* Task
Only the lines from the start of the data through the one containing "L0_mix_w_qkv: float32 [1536, 256]" belong in your answer; return them exactly.

Dataset items
↓↓↓

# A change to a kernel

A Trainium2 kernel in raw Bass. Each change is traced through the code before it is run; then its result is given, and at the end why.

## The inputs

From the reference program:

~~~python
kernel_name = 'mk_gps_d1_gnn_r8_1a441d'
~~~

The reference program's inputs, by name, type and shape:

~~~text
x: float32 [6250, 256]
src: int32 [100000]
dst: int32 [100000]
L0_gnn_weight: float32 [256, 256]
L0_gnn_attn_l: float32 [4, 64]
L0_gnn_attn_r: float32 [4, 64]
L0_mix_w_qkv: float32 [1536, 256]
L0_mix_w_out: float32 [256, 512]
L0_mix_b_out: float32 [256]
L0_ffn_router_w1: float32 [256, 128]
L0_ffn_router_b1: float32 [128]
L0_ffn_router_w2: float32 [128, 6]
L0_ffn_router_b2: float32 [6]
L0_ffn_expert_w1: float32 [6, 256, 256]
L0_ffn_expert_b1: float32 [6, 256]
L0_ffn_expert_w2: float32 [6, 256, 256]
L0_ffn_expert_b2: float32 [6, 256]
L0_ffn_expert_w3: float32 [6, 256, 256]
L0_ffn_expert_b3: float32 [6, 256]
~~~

↑↑↑

* Result for this task
# A change to a kernel

A Trainium2 kernel in raw Bass. Each change is traced through the code before it is run; then its result is given, and at the end why.

## The inputs

From the reference program:

~~~python
kernel_name = 'mk_gps_d1_gnn_r8_1a441d'
~~~

The reference program's inputs, by name, type and shape:

~~~text
x: float32 [6250, 256]
src: int32 [100000]
dst: int32 [100000]
L0_gnn_weight: float32 [256, 256]
L0_gnn_attn_l: float32 [4, 64]
L0_gnn_attn_r: float32 [4, 64]
L0_mix_w_qkv: float32 [1536, 256]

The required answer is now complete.